Nested arrays needed no new machinery. STAC’s bbox: number[] and interval: (string | null)[] slots have the same generator gotcha as GeoJSON’s nested coordinate arrays — LinkML’s gen-pydantic and gen-typescript emit the inner array shape incorrectly without a post-processing pass. The pass that already exists for GeoJSON handled this. No new mechanism, just a precedent applied.
Item assets and Collection item_assets are not the same class. STAC 1.1 makes the distinction explicit: an Item.assets[k] is a concrete asset with a required href, but a Collection.item_assets[k] is an asset definition — a template that downstream items will fill in, with no href of its own. The temptation was to model these as one class with href: Optional[str]. That would have weakened typing on the read side: consumers iterating item.assets would have to null-check href on every access despite the STAC spec guaranteeing it. Two classes — StacAsset (href required) and StacItemAssetDefinition (no href) — preserves the guarantee.

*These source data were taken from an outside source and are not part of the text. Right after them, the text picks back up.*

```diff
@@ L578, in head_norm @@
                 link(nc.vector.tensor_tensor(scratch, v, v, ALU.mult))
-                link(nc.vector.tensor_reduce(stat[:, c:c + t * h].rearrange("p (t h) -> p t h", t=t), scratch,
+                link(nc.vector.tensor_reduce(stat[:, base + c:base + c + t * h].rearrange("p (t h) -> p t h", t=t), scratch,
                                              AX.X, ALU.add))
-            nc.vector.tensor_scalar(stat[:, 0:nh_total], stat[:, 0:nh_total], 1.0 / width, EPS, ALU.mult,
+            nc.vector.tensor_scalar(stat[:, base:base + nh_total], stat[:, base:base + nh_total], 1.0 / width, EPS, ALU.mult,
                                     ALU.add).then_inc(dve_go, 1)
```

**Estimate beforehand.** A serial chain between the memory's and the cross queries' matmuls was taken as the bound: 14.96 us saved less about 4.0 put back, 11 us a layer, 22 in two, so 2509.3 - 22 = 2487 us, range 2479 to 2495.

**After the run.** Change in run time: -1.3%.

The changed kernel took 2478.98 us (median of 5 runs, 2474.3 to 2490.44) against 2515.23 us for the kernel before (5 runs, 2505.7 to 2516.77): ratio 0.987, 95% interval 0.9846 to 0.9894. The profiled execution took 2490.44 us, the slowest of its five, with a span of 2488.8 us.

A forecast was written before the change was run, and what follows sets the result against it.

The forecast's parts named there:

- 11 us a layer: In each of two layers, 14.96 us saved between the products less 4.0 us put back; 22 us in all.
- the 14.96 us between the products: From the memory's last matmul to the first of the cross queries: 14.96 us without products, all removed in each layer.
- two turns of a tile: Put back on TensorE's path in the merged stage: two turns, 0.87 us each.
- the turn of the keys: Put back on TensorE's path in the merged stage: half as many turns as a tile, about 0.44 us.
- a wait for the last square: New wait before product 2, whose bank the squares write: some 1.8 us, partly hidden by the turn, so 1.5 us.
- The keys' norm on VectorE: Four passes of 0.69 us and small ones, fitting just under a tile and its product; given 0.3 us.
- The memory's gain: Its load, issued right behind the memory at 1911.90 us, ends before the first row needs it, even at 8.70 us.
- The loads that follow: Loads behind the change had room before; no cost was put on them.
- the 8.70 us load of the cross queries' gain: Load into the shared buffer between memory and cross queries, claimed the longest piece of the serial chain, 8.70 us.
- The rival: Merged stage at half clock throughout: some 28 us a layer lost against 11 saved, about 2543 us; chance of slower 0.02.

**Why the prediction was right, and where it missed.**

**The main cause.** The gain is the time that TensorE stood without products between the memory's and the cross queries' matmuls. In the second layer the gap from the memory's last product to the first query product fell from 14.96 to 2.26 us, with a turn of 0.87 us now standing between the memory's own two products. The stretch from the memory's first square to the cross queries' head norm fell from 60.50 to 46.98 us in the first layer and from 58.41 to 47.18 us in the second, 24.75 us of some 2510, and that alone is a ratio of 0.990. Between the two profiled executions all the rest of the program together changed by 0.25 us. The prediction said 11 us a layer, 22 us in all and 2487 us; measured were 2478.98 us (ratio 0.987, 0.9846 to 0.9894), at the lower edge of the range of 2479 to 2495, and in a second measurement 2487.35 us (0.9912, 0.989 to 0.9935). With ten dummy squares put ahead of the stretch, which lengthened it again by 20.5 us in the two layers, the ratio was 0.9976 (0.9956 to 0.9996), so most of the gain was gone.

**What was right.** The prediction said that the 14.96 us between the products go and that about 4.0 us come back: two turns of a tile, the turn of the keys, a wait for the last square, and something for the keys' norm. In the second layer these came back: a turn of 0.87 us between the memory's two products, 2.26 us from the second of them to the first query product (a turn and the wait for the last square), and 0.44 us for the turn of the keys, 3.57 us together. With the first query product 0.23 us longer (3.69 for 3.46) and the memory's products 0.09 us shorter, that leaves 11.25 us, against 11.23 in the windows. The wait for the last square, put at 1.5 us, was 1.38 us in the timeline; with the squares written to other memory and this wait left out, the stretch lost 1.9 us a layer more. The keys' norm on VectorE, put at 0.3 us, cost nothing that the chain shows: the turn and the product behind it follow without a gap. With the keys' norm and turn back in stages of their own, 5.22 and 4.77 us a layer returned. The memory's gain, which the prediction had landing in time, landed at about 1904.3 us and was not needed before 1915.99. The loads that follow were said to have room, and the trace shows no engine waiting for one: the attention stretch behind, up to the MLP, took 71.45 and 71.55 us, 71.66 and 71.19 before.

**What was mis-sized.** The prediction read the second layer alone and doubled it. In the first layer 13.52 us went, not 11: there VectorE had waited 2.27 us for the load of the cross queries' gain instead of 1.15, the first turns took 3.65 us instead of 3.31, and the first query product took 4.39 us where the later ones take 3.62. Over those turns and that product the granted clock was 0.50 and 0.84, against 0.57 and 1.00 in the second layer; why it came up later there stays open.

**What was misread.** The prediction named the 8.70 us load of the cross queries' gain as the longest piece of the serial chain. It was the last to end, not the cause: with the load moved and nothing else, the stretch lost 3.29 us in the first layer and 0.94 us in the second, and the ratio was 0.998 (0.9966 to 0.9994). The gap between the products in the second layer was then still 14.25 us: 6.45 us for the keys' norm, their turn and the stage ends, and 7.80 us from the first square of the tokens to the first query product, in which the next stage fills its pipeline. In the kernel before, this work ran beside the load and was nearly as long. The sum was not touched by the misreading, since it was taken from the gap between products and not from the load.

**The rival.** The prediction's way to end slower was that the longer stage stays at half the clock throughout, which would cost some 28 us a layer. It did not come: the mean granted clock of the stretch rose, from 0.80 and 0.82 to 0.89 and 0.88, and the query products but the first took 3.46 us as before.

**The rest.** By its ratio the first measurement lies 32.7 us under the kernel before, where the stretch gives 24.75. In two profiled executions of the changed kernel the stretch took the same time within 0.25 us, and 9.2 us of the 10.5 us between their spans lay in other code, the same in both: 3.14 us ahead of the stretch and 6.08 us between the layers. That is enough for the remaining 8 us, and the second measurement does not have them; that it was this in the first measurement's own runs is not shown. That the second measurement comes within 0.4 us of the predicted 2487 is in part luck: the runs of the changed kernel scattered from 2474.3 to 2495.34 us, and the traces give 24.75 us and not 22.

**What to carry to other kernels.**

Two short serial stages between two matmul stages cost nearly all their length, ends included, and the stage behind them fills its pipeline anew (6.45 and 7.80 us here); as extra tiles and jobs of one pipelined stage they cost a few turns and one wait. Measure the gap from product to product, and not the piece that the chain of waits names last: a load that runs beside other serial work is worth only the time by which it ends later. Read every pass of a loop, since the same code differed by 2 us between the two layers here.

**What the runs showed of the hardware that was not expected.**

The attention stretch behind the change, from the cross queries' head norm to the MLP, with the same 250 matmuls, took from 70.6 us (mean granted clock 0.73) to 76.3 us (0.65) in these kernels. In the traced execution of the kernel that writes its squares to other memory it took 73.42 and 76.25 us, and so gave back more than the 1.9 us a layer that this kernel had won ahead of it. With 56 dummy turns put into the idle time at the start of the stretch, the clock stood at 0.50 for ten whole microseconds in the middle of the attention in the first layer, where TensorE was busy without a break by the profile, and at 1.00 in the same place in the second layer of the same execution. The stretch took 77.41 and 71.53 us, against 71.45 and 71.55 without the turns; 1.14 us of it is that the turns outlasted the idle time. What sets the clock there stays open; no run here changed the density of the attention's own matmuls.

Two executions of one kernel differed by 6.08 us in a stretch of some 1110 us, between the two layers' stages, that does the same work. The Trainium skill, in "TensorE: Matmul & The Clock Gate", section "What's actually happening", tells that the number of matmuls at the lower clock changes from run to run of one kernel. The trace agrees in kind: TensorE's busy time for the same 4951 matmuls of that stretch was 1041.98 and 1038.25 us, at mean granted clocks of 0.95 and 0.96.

The writer-package edit closed a fragile cast nobody had complained about. Decision 1B brought @debrief/stac-writer into the migration, which initially looked like scope creep — the writer’s StacItem was structurally compatible with the schema’s. But the structural compatibility was the problem: the web-shell mock had a JSON.parse(JSON.stringify(...)) projection at the writer-to-mock boundary specifically to launder between two nominally-distinct-but-equivalent shapes. Collapsing them onto one generated class let that cast go. Worth doing, even though no test was failing because of it.
What’s Next
E11 has three more phases queued. #224 promotes the session-state cluster — the next set of cross-boundary types where the audit still flags drift. #225 takes on the loader ↔ main IPC envelopes (smaller surface, same pattern). #226 is the residual roll-up — whatever single-domain shapes the audit still flags after #224 and #225 are merged.
Parallel to all of that, #241 (STAC 1.1 best-practices upgrade) is in flight. The local stores currently ship 1.0 in the VS Code test data and 1.1 in the preview store; #241 normalises everything to 1.1 with file:checksum and the rest of the 1.1 extension set. Now that the schema is rooted, #241 lands additively against generated types instead of having to coordinate with thirteen hand-typed sites.